**SUPPLIED RECORDS:**
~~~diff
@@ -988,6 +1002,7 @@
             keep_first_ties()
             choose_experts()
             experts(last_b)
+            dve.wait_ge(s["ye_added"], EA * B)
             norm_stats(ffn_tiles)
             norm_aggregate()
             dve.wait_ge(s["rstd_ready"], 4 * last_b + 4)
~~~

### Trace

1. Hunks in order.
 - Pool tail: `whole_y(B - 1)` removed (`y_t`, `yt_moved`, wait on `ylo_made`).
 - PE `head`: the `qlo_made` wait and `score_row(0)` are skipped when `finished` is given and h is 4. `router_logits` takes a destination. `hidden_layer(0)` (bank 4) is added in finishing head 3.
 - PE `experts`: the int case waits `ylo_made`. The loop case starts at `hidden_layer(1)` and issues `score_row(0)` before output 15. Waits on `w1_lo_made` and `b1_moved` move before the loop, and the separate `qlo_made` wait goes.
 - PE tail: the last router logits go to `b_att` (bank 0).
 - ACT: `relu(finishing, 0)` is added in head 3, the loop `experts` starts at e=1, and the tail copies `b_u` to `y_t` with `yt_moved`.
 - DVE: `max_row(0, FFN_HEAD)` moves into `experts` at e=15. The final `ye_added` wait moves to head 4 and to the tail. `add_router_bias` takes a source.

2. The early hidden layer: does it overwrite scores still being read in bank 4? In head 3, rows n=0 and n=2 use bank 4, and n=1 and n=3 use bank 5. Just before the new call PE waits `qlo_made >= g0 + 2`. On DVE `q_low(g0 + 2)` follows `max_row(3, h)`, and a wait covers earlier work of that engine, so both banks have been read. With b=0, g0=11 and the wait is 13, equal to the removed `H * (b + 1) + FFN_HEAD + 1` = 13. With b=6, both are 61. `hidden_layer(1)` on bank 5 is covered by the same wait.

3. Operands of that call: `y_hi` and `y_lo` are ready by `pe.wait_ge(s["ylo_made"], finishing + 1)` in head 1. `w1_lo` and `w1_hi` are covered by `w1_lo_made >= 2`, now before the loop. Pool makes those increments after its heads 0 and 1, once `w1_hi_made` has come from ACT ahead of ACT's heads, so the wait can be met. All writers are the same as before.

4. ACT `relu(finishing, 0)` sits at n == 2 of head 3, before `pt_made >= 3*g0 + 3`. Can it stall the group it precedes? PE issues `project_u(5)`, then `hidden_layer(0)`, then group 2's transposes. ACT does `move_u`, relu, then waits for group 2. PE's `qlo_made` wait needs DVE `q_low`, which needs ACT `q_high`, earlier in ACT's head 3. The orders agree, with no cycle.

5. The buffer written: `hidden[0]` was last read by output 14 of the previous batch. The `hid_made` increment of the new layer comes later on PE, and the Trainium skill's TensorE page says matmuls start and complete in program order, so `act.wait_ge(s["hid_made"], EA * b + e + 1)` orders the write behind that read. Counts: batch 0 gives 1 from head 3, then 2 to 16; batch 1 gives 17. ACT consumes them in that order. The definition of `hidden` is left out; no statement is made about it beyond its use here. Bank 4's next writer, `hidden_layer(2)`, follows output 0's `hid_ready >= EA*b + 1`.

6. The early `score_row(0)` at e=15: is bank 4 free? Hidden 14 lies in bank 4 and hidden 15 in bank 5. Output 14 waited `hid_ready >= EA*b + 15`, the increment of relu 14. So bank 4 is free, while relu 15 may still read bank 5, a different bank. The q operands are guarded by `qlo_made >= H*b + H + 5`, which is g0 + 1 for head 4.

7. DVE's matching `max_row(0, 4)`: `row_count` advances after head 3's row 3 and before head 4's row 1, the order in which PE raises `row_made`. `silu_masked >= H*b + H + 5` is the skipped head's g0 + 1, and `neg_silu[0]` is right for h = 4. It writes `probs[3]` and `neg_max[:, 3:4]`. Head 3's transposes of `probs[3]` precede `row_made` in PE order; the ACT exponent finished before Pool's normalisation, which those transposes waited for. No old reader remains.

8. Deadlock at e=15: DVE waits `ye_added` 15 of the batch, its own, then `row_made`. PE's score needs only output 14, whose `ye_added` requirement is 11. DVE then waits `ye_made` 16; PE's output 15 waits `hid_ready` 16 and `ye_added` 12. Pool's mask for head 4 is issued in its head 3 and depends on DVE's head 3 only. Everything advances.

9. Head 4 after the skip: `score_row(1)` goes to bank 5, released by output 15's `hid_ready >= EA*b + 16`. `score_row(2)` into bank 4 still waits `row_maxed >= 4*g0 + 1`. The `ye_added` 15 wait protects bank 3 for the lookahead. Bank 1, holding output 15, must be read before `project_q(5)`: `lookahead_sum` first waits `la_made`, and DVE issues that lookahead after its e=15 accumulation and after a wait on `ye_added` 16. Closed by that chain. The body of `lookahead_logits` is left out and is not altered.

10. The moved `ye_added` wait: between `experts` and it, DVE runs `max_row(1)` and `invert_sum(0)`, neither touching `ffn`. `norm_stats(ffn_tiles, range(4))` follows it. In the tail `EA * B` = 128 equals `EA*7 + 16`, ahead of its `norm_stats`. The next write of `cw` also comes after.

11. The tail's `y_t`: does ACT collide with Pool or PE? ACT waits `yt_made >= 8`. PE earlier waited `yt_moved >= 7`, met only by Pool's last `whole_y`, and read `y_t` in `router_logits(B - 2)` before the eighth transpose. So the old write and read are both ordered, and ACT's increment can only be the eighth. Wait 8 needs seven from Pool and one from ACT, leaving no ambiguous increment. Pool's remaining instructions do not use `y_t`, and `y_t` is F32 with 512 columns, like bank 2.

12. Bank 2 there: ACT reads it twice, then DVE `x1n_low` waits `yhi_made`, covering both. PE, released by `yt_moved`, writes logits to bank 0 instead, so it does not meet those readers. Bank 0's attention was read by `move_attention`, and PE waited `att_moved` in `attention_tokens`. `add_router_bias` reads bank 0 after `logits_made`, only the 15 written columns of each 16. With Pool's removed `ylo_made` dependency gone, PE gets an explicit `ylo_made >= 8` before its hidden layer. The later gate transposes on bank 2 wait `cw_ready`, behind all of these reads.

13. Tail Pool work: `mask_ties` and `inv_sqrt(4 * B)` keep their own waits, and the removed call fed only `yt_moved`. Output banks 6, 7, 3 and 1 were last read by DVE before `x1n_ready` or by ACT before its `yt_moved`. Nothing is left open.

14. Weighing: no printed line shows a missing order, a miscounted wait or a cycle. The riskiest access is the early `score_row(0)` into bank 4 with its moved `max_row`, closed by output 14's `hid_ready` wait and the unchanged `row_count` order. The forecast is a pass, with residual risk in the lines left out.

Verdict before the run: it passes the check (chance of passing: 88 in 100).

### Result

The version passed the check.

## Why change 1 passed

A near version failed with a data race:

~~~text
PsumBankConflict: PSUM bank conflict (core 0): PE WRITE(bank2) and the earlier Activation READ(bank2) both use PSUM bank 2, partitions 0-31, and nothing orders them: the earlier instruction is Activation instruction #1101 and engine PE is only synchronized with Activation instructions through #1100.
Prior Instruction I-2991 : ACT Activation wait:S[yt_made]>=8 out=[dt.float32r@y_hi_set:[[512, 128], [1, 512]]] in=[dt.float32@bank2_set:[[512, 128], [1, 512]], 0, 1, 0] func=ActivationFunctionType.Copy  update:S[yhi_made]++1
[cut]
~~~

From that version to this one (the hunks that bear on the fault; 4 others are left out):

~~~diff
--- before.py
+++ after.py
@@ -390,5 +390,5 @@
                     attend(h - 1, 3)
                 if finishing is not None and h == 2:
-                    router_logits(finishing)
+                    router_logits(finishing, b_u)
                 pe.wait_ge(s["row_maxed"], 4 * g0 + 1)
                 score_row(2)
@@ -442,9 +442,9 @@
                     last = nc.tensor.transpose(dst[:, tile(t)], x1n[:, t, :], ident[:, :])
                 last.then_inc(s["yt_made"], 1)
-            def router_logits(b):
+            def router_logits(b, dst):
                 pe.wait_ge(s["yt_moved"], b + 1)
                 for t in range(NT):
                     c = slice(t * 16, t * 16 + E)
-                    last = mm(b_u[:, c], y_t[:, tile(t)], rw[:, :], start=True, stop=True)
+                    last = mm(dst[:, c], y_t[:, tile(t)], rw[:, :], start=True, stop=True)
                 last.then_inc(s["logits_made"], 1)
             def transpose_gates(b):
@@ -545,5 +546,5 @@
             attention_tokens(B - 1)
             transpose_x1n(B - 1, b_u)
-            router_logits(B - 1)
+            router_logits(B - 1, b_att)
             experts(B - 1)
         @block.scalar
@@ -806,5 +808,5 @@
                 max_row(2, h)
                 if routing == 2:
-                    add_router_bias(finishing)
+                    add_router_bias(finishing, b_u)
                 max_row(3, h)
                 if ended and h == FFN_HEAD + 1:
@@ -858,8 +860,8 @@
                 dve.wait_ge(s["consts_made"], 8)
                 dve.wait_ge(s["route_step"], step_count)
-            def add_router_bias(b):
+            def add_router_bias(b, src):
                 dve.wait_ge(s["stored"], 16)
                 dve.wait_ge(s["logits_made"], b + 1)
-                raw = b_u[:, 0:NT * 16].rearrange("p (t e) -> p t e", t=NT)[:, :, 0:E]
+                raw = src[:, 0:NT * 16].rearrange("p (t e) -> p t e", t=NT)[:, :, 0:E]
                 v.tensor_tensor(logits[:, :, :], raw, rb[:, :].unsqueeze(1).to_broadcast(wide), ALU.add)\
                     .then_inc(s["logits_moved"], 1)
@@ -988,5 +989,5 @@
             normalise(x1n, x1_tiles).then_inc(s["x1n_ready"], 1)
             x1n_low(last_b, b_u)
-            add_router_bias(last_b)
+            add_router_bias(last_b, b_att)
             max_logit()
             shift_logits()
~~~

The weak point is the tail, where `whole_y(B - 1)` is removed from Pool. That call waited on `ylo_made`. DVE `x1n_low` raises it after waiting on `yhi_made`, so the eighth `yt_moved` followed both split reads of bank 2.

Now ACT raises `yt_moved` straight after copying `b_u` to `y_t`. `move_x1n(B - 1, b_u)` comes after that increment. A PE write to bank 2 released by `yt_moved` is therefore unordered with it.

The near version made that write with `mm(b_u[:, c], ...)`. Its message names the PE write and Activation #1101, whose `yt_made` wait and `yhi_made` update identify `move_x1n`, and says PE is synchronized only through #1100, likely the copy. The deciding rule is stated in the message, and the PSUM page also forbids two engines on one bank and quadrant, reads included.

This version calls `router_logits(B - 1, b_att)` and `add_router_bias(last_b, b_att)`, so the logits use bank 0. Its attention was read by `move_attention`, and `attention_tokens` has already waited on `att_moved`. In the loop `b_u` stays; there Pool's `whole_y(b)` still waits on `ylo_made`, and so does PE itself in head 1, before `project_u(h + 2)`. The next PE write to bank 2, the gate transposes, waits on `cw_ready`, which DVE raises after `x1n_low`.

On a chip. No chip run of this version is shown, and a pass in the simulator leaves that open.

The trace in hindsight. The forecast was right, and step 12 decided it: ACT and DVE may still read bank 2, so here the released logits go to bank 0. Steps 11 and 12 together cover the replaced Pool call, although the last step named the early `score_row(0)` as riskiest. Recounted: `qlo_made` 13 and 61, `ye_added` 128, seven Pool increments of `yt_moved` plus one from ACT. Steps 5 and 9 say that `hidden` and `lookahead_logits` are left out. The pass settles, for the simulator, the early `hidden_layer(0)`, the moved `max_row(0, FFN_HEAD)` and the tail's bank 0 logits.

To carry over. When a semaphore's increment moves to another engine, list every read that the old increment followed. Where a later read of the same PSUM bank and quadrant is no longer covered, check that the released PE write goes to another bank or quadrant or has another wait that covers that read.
==
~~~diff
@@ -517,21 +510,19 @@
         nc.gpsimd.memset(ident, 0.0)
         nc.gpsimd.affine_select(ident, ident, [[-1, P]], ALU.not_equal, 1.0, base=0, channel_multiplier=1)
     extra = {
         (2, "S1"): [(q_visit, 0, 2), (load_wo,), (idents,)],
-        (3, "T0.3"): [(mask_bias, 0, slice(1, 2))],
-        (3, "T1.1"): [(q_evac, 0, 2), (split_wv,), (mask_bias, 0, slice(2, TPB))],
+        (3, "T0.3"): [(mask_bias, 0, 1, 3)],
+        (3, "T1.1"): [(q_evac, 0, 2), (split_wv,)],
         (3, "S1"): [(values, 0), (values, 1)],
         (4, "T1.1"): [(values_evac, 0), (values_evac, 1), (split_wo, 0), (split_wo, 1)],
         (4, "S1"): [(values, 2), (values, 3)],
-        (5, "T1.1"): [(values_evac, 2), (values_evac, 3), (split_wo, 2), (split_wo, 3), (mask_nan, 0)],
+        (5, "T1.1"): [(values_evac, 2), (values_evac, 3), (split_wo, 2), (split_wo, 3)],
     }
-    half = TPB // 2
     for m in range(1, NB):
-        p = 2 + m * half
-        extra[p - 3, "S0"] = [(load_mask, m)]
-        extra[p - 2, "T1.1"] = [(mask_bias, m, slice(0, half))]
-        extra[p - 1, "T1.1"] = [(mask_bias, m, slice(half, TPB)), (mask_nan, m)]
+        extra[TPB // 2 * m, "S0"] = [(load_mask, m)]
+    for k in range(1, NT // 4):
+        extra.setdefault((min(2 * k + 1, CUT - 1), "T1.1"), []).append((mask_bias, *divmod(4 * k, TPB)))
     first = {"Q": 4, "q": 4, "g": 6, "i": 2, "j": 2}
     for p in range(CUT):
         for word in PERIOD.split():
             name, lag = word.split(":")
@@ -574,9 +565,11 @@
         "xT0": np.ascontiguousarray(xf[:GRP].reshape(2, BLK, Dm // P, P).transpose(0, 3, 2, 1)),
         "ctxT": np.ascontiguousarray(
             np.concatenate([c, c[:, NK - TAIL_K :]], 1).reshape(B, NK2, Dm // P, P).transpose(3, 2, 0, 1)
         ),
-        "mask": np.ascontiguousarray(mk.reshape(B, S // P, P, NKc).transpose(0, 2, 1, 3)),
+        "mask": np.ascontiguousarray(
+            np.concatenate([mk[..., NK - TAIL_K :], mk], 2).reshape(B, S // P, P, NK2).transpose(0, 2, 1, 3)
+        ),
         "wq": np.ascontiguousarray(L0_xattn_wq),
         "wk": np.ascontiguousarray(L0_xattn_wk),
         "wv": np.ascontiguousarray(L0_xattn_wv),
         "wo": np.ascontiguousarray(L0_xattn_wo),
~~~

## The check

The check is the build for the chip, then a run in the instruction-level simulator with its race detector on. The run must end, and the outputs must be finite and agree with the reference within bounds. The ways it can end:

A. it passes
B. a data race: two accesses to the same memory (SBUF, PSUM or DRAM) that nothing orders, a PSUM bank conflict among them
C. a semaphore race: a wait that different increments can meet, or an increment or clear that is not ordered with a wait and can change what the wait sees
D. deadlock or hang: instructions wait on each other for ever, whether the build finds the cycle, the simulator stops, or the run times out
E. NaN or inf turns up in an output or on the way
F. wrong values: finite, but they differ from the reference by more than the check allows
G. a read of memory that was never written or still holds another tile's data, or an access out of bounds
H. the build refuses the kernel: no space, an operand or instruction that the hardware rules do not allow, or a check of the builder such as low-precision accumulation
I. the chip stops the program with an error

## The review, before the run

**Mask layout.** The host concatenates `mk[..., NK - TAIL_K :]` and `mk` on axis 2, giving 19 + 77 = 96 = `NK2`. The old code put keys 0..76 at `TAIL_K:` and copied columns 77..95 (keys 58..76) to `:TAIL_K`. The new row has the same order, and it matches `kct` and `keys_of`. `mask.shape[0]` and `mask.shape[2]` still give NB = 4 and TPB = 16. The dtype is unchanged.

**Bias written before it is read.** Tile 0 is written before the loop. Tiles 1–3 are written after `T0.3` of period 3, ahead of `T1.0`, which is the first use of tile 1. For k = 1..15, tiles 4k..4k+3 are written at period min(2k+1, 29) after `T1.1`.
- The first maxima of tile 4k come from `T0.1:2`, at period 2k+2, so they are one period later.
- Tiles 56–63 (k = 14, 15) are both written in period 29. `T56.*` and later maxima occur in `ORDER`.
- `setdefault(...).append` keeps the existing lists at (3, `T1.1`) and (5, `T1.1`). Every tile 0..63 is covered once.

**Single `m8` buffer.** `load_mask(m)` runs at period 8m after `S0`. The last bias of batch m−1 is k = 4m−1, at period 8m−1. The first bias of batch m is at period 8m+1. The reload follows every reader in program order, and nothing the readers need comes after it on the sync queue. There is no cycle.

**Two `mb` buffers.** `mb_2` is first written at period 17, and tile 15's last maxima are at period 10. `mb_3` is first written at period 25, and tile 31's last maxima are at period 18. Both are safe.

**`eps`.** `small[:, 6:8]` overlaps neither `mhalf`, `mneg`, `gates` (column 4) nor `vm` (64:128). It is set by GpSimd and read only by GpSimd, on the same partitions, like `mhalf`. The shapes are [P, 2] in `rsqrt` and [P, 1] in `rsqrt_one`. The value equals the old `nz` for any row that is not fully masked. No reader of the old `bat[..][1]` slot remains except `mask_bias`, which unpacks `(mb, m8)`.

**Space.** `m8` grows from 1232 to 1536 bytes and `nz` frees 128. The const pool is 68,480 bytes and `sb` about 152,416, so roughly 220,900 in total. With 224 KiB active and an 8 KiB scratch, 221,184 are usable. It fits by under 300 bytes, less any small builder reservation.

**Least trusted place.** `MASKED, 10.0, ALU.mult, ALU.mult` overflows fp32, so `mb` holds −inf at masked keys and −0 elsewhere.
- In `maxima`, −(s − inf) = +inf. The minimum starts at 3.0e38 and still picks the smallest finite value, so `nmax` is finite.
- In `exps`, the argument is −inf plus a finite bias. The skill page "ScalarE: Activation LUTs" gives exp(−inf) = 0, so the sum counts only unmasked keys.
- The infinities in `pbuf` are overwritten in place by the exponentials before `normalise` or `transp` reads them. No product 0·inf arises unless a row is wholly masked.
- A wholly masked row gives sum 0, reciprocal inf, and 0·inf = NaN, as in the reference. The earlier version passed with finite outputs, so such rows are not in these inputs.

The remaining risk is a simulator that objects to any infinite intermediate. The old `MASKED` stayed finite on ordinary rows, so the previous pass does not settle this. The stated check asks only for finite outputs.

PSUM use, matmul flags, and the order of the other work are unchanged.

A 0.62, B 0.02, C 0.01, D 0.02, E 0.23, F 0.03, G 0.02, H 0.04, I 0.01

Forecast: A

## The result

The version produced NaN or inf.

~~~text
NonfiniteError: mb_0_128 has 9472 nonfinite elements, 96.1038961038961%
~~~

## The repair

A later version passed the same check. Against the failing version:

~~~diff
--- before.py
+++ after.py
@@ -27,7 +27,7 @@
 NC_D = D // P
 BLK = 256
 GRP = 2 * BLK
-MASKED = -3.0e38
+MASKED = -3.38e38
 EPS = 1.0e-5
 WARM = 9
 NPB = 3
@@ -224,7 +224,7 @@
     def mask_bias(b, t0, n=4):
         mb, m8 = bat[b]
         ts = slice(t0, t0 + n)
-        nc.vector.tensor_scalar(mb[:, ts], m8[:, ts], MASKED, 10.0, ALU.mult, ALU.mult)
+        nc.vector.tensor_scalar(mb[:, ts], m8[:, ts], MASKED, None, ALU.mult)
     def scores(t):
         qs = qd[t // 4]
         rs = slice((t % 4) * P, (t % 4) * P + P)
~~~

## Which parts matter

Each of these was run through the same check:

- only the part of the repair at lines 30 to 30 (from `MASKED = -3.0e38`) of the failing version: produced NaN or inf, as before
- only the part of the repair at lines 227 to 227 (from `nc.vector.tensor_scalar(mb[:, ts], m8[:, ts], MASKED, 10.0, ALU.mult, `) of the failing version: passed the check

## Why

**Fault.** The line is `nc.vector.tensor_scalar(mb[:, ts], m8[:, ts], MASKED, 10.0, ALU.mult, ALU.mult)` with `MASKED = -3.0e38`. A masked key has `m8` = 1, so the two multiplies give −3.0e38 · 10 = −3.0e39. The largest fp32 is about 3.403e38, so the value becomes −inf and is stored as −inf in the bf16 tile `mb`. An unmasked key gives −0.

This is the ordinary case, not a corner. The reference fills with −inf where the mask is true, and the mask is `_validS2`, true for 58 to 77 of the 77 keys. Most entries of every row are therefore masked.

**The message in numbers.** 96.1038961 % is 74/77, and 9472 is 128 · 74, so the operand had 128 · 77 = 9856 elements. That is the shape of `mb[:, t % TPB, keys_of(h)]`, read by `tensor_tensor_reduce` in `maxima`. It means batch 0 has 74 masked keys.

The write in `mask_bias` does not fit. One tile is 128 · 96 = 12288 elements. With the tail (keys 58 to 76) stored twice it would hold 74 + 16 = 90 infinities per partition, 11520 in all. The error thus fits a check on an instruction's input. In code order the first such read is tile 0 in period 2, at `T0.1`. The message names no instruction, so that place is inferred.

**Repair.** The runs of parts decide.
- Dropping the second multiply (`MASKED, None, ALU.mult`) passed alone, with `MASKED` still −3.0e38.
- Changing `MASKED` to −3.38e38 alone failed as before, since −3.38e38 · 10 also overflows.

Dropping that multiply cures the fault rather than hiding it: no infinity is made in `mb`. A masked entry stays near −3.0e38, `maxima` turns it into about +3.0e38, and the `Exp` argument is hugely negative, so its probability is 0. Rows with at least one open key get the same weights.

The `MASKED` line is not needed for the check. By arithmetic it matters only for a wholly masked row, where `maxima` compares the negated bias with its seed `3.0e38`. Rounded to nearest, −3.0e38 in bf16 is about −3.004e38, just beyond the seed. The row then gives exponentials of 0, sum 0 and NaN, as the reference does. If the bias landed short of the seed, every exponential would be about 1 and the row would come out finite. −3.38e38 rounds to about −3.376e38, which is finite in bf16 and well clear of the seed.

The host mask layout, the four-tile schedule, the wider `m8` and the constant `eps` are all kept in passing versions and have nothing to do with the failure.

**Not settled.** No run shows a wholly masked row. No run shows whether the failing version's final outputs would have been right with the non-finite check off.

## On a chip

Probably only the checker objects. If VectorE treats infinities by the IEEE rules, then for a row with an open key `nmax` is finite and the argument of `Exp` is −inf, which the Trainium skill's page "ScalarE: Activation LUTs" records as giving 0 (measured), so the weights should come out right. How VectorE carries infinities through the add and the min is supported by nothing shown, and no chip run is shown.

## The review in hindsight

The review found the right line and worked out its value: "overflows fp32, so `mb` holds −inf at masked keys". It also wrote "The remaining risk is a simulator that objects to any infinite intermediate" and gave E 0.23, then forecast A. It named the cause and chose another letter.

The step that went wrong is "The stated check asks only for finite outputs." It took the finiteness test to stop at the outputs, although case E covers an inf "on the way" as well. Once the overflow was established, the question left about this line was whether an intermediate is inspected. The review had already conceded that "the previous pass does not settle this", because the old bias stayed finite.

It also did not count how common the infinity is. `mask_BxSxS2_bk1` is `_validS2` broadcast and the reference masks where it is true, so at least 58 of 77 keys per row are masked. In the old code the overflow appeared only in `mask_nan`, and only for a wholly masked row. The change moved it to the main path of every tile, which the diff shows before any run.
...
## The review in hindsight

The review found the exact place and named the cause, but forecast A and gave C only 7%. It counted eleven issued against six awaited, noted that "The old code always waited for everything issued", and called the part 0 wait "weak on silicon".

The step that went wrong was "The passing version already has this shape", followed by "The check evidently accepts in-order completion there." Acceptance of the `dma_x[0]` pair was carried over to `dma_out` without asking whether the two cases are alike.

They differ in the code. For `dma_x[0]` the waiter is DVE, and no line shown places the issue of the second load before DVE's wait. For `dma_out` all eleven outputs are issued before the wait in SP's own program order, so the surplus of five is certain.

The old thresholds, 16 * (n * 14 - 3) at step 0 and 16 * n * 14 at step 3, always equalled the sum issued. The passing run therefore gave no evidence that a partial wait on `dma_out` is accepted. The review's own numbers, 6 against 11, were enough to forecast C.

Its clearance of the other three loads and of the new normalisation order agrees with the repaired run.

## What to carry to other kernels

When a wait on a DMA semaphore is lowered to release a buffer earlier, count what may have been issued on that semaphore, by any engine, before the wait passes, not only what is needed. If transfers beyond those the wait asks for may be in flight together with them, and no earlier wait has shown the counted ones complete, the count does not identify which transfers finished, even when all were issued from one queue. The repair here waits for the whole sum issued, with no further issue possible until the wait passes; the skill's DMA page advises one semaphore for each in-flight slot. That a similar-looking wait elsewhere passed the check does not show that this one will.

**AIM OF THE EXERCISE:** The range runs from the line above containing "6. The early" to the line containing "8. Deadlock at", inclusive. Restate those lines word for word and no others.

**SOLUTION TO THE PROBLEM:**
6. The early `score_row(0)` at e=15: is bank 4 free? Hidden 14 lies in bank 4 and hidden 15 in bank 5. Output 14 waited `hid_ready >= EA*b + 15`, the increment of relu 14. So bank 4 is free, while relu 15 may still read bank 5, a different bank. The q operands are guarded by `qlo_made >= H*b + H + 5`, which is g0 + 1 for head 4.

7. DVE's matching `max_row(0, 4)`: `row_count` advances after head 3's row 3 and before head 4's row 1, the order in which PE raises `row_made`. `silu_masked >= H*b + H + 5` is the skipped head's g0 + 1, and `neg_silu[0]` is right for h = 4. It writes `probs[3]` and `neg_max[:, 3:4]`. Head 3's transposes of `probs[3]` precede `row_made` in PE order; the ACT exponent finished before Pool's normalisation, which those transposes waited for. No old reader remains.

8. Deadlock at e=15: DVE waits `ye_added` 15 of the batch, its own, then `row_made`. PE's score needs only output 14, whose `ye_added` requirement is 11. DVE then waits `ye_made` 16; PE's output 15 waits `hid_ready` 16 and `ye_added` 12. Pool's mask for head 4 is issued in its head 3 and depends on DVE's head 3 only. Everything advances.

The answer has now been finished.